Torque sensor @ bit is another option to get the info. real time :-)

Cheers. Sandeep
Dave.Rodman
Drilling tech advisor
Franks International
Total Posts: 13
Join Date: 13/03/14
Paul
For drilling simulations we have been using torque at bit around 3-5kftlbs for the 12.25" PDC bits and then around 1-3kftlbs for the 8.5" PDC bits; obviously if you have depth of cut limiters on the bit then the TQ goes down and should be smoother. Instantaneous TQ might be high and fluctuating across the bit face if the PDC is allowed to penetrate more or you have 'bit tilt', but this will come out as bit generated stick-slip which is not good for the rest of the BHA.


Regis STUDER
General Manager
DrillScan
Total Posts: 8
Join Date: 27/02/16
Hello Paul

It can be any figures up to the most powerfull (Low Speed Hi Torque) down hole motor recommended output torque capability (or 80% of the max delta pressure on/off bottom the motor can take) for the hole size application. Not rare to deliver 5000-7500 lbf.ft torque at bit if the motor was well selected for the application (ROP optimization).

Regards
Régis STUDER
DrillScan Europe
hendo
Directional Driller
SPREADAssociates
Total Posts: 127
Join Date: 27/02/08

Here are a few ramblings to give my take on the bit/torque reaction thing,

When you approach bottom just before touching bottom is the best time to get a “benchmark” for the system (less bit torque).

As the bit touches bottom, first of all the most important variable is string RPM as this translates to cutter speed. Any cutter needs a dwell time to apply weight, fracture the formation and start the beginning of the “furrow” into the formation. The slower the speed (generally) the more time to develop the formation fail and the deeper the furrow. I think bit people would call this crack initiation and crack propagation.

Once the initial contact is made, then Weight on Bit becomes important as this is the parameter that governs depth of cut. Deeper cut exposes more of the “wall” ahead of the cutter and so requires more torque to progress. Now the fancy bit design elements such as chip breakers, rake angles etc come into play and the subject of cutter efficiency becomes a whole new topic of discussion.

So in a nutshell, I would say that the torque demand from a given bit in a given situation is dependent upon a host of variables. When I model in Torque and Drag programs I normally include a bit torque of 1000 ft/lbs. There is no magic formula behind this figure, it merely gives me a figure to start with. Once actual drilling for a specific bit/formation is underway the daily reports give me actual data and allow me to calibrate the model more realistically (notice the use of the word realistically as opposed to accurately, as in any given situation there will be a certain amount of masking effect from the drill-string dynamics).

As for reaming, this also demands torque but the cutters here are doing work that is out with their initial design spec. For this reason when reaming, I always like to maximise on flow (to maximise the cooling effects of the cutters), and reduce RPM (minimise friction effects of a higher cutter speed).

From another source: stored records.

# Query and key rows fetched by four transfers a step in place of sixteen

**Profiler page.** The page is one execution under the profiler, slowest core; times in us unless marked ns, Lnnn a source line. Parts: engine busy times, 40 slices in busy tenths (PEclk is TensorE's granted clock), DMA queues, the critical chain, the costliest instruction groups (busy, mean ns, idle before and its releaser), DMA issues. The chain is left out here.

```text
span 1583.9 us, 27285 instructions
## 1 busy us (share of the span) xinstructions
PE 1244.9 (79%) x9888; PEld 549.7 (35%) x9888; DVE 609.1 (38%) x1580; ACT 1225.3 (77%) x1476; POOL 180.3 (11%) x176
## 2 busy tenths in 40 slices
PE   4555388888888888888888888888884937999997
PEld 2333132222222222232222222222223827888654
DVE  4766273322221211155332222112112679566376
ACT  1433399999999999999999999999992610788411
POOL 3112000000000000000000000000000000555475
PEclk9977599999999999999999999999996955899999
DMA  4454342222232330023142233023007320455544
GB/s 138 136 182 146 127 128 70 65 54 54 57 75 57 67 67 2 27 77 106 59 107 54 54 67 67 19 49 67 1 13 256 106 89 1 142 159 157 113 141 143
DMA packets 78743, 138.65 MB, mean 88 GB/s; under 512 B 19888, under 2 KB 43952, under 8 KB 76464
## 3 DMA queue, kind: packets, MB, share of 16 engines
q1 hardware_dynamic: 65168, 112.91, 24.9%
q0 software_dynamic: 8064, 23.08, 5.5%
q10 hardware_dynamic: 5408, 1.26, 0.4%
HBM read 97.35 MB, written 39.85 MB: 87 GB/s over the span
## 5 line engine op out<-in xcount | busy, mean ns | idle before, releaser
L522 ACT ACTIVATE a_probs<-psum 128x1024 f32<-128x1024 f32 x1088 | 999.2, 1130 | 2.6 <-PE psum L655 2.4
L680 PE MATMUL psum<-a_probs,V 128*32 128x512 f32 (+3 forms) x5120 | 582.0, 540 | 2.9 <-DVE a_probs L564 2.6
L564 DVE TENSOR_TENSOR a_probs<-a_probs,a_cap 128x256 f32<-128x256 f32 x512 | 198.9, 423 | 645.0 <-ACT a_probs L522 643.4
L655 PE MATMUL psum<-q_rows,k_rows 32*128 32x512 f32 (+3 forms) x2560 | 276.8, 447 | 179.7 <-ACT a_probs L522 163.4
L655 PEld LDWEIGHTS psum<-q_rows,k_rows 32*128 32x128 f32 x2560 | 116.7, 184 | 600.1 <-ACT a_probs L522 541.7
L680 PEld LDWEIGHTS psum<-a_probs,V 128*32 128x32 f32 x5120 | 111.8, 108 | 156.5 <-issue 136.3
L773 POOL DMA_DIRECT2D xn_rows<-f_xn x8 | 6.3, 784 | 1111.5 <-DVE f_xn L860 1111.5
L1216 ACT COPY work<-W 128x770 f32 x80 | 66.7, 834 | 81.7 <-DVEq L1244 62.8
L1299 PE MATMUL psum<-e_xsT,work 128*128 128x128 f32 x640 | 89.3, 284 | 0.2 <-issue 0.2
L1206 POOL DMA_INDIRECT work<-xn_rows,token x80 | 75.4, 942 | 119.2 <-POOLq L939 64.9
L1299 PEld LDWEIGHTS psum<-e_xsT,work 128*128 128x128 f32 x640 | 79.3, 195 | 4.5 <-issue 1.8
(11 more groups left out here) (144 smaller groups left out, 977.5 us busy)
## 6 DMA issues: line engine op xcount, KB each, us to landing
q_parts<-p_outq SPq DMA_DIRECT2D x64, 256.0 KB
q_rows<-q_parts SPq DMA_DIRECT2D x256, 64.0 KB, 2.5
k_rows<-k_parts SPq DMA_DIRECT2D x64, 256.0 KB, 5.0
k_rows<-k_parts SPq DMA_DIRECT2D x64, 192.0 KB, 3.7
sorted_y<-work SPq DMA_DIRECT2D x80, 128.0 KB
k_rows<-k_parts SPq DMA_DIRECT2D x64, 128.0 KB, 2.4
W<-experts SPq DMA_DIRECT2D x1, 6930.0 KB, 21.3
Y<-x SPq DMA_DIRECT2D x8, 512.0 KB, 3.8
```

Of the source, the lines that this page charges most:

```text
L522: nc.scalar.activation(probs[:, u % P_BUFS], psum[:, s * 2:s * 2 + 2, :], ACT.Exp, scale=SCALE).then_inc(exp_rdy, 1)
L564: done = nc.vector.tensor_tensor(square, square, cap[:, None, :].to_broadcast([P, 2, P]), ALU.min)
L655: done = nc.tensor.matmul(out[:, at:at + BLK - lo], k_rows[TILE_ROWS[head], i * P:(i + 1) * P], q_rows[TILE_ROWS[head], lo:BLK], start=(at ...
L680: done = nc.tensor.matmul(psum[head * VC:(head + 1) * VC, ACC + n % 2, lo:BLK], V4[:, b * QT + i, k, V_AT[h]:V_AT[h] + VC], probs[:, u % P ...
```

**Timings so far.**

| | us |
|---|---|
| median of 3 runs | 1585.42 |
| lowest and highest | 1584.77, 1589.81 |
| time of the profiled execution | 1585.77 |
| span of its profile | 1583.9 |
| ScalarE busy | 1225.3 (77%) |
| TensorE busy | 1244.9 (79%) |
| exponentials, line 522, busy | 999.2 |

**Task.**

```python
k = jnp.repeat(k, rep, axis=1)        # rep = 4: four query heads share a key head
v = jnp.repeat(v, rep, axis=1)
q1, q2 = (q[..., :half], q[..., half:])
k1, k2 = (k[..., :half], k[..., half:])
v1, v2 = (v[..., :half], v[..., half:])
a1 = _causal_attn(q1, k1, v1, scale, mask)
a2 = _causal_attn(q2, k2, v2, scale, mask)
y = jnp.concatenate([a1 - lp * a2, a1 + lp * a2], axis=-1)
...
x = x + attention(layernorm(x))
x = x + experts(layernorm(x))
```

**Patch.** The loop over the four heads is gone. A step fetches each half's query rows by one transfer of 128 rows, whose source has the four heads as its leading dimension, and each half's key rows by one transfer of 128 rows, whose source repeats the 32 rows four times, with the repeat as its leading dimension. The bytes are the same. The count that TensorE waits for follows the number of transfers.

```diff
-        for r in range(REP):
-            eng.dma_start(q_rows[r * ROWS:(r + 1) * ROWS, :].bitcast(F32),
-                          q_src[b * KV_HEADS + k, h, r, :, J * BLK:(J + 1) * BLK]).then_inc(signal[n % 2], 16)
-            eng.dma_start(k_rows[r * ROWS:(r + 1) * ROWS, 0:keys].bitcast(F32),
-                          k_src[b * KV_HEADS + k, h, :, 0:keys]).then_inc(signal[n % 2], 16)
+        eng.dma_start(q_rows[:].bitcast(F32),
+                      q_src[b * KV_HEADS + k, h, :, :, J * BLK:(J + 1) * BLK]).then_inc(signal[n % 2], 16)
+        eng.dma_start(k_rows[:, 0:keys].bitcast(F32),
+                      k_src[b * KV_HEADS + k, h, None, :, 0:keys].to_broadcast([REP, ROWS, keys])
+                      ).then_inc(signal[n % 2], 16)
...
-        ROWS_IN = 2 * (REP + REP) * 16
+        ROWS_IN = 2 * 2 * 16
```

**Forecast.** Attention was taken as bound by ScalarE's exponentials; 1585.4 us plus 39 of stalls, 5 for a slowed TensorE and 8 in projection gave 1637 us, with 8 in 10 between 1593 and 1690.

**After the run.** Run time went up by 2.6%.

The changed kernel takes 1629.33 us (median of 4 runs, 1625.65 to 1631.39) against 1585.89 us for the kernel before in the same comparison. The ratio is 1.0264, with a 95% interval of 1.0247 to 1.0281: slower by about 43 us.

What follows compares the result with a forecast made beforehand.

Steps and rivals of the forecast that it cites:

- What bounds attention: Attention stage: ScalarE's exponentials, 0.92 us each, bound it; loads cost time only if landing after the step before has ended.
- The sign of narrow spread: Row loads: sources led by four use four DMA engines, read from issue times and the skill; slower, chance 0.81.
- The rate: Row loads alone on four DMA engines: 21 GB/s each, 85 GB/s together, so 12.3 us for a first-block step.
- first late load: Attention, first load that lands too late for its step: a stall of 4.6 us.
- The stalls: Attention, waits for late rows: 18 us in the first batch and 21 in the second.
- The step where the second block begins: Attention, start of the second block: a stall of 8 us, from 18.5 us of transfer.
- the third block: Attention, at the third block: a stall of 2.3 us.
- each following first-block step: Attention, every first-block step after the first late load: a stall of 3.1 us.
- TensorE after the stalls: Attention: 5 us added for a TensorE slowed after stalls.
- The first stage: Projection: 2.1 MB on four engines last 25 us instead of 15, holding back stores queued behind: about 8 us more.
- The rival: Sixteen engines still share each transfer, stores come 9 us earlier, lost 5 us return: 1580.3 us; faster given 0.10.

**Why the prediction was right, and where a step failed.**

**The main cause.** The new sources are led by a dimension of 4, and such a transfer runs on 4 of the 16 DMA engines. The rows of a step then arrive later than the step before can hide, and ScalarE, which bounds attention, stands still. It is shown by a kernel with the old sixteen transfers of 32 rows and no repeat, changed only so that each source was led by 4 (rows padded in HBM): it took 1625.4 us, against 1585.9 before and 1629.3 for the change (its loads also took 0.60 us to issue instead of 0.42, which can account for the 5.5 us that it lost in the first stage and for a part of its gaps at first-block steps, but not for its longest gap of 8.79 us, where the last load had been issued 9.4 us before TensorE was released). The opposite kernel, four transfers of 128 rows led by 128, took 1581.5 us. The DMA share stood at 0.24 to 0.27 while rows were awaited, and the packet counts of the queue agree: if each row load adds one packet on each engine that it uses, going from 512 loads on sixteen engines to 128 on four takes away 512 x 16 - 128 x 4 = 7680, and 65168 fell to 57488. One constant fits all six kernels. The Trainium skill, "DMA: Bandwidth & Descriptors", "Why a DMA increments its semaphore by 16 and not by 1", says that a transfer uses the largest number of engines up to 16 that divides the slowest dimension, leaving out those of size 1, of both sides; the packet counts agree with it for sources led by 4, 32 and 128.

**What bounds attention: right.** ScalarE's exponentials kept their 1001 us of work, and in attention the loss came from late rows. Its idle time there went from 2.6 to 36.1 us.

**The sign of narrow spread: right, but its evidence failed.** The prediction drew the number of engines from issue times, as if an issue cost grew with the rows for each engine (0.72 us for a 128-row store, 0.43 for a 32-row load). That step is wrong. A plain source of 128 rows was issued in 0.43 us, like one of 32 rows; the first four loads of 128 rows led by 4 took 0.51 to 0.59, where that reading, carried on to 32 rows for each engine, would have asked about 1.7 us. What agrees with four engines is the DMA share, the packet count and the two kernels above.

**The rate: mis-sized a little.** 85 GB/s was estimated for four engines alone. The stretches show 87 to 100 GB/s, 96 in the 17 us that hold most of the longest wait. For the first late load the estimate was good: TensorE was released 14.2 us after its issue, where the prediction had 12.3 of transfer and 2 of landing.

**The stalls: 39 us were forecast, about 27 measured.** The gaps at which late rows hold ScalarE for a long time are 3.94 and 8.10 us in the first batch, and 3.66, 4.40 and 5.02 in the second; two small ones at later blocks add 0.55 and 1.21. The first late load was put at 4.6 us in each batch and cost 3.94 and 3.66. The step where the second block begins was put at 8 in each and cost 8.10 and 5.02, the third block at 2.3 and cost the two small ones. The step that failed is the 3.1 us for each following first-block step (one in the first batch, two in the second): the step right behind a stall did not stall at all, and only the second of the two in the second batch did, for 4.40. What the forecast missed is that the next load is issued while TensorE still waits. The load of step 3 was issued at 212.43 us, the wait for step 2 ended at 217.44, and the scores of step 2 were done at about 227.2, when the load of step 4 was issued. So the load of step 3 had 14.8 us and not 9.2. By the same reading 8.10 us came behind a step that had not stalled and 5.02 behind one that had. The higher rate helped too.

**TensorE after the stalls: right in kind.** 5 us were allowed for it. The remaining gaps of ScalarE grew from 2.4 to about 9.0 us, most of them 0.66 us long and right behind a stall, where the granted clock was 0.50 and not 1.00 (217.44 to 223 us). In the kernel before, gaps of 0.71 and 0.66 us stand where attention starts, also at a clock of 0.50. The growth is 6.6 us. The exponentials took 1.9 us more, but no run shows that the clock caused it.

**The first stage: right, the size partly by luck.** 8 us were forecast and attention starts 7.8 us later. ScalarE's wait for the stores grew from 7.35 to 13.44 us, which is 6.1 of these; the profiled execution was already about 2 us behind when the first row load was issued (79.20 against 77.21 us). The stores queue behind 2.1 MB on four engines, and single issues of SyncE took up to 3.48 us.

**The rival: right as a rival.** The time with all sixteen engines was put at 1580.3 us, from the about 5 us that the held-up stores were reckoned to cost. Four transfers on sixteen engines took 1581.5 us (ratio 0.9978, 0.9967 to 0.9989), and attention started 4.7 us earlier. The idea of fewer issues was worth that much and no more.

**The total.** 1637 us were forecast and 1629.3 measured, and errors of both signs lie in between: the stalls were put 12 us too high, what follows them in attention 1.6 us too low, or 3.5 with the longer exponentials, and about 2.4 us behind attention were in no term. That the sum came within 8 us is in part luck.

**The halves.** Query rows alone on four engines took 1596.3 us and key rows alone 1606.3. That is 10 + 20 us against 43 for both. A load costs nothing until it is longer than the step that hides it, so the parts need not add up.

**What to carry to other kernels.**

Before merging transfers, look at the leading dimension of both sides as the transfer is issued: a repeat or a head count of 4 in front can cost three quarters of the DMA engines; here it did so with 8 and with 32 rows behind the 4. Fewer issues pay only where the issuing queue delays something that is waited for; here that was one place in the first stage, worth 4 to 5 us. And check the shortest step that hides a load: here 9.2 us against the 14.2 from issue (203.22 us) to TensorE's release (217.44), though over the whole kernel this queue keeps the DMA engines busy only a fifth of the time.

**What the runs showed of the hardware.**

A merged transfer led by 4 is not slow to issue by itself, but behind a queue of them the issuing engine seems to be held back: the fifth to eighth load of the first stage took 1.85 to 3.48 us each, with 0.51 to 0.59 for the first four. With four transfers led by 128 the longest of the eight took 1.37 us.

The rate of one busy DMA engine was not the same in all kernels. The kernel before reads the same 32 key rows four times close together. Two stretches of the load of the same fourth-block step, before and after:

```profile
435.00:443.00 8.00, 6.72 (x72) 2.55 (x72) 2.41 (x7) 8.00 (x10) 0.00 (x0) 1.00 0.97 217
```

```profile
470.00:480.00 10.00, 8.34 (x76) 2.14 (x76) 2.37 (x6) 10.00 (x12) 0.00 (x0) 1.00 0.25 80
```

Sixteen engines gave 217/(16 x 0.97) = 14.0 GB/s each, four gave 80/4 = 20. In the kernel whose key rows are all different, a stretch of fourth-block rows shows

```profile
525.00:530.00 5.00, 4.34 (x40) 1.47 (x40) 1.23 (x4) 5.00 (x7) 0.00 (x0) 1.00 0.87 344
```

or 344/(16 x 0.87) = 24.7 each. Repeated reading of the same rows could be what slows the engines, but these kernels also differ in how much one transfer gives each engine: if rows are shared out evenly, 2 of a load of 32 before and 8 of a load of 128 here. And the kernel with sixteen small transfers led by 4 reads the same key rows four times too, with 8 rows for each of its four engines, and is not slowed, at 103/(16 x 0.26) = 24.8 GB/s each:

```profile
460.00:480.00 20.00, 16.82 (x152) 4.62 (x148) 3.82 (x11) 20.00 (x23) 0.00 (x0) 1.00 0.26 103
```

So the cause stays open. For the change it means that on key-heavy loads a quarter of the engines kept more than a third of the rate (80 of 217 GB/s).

Again in a reaming situation the torque demand is the product of a lot of variables. A hard formation, for example, may tend to fracture (due to its brittle nature) and fail ahead of the PDC cutter.

Reaming would typically be less torque than drilling (simply because the volume of rock being encountered is less), but the torque “signature” could be completely different with reaming producing more cyclic and erratic torque from the bit.

For further reading, I would suggest;

SPE-17191-MS

SPE-26492-MS

JCPT paper 2007-082

Cheers............Chris
Augusto
Consultant [retired Shell staff]
SPREADAssociates
Total Posts: 240
Join Date: 02/09/05

I can give you but an indirect answer. Have you tried the API Diamond bit make up torque work group?.